What is counterparty risk?
Physical gold and silver have no counterparty risk. So what is counterparty risk?
Counterparty risk, is the risk of one or more parties in a financial transaction defaulting on or otherwise failing to meet their obligations on that trade.
Counterparty risk is with us in everyday life, when investing or making transactions. It is the probability that the other party in a trade, investment or credit transaction might default on the contractual obligation, therefore not fulfilling its part of the deal.
It is also in investments we make in financial products such as stocks, bonds, and derivatives. These also carry counterparty risk.
Whether you like it or not, our lives are in this contractual world.
You have to stop and think, do both parties always live up to their obligations?
You may have made an investment in a company or stock and that company has gone bankrupt? (Hertz for example).
Another example is the default of so many CDO’s (collateralized debt obligations), which was a major cause of the real estate collapse and in turn, the global financial crisis in 2008.
With this in mind, any currency, any debt, any equity has counterparty risk.
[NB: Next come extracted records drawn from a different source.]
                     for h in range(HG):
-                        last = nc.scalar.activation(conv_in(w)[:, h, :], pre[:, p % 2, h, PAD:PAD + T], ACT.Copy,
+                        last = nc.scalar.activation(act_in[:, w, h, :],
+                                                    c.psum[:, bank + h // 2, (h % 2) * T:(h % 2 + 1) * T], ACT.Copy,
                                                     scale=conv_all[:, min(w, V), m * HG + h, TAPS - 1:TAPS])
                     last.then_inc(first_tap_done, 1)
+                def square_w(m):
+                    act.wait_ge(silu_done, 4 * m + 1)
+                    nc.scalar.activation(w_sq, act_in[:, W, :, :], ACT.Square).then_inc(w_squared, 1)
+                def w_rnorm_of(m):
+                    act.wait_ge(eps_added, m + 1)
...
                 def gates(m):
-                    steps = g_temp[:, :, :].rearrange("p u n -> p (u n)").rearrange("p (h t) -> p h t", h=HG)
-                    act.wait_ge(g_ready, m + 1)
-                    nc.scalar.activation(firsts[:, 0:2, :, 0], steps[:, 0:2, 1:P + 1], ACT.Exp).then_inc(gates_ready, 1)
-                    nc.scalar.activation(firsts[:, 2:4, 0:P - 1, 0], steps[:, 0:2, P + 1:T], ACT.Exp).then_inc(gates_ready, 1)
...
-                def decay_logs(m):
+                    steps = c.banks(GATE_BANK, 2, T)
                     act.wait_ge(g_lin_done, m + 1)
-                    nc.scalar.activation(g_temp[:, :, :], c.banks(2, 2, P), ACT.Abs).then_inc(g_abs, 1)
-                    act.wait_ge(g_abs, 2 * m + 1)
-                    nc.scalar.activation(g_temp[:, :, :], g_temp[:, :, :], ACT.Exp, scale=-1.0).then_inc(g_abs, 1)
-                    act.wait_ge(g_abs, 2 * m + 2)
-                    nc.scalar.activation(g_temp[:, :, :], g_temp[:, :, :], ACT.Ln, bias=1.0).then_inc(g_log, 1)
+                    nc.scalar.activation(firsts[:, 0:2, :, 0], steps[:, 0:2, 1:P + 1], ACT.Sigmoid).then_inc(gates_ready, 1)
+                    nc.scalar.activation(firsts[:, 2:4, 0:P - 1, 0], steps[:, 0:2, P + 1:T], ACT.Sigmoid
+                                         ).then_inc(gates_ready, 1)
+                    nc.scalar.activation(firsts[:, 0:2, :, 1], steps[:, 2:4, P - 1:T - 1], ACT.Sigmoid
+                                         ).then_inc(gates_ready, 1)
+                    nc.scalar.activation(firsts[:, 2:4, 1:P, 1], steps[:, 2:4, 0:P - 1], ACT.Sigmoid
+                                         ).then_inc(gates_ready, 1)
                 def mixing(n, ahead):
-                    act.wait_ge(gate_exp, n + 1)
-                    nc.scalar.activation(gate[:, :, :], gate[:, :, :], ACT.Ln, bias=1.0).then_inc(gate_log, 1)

These promises could be broken in many ways, such as a default on a payment (not paying the money back), fraud, or slowly broken through the debasement of a currency (printing more of it).
All fiat currencies are backed by credit (loans) on a bank’s balance sheet. If there is a major default on these loans, this can lead to bank runs and bank failure (Northern Rock for example).
Counterparty risk is all around us in daily life.
You trust that your credit or debit card will work when you buy goods in a shop, you trust that you will be paid on pay day, or an invoice for work done will be paid. You trust that the cheque or money you put in a bank will be there when you want to withdraw it. The shop you bought your goods from, must also have the same trust in a bank or a credit card provider.
All these have counterparty risk and can fail.
Physical gold and silver have no counterparty risk. Gold and silver are tangible assets. They do not derive their value from anything else as they have value in themselves. With gold and silver, an exchange is eradicated the moment the goods and gold, silver change hands.
Physical gold and silver have been traded for thousands of years. They are a safe form of investment and protection of wealth, especially during times of uncertainty.
Gold and silver can be traded easily, anywhere across the world.
Gold and silver are real tangible assets. You can physically touch gold and silver and they have a known market spot price worldwide.
Gold and silver are unable to go bankrupt, They are unable to default on payment, as you can sell gold and silver at any time knowing that the price of gold or silver will never go to zero, unlike many paper assets.
Gold and silver do not need a board of directors, or become victims of scandals or mismanagement.
Counterparty risk can be a huge risk in other standard investments such as equities, therefore, gold and silver are superior when it comes down to risk.
Gold and silver have no counterparty risk.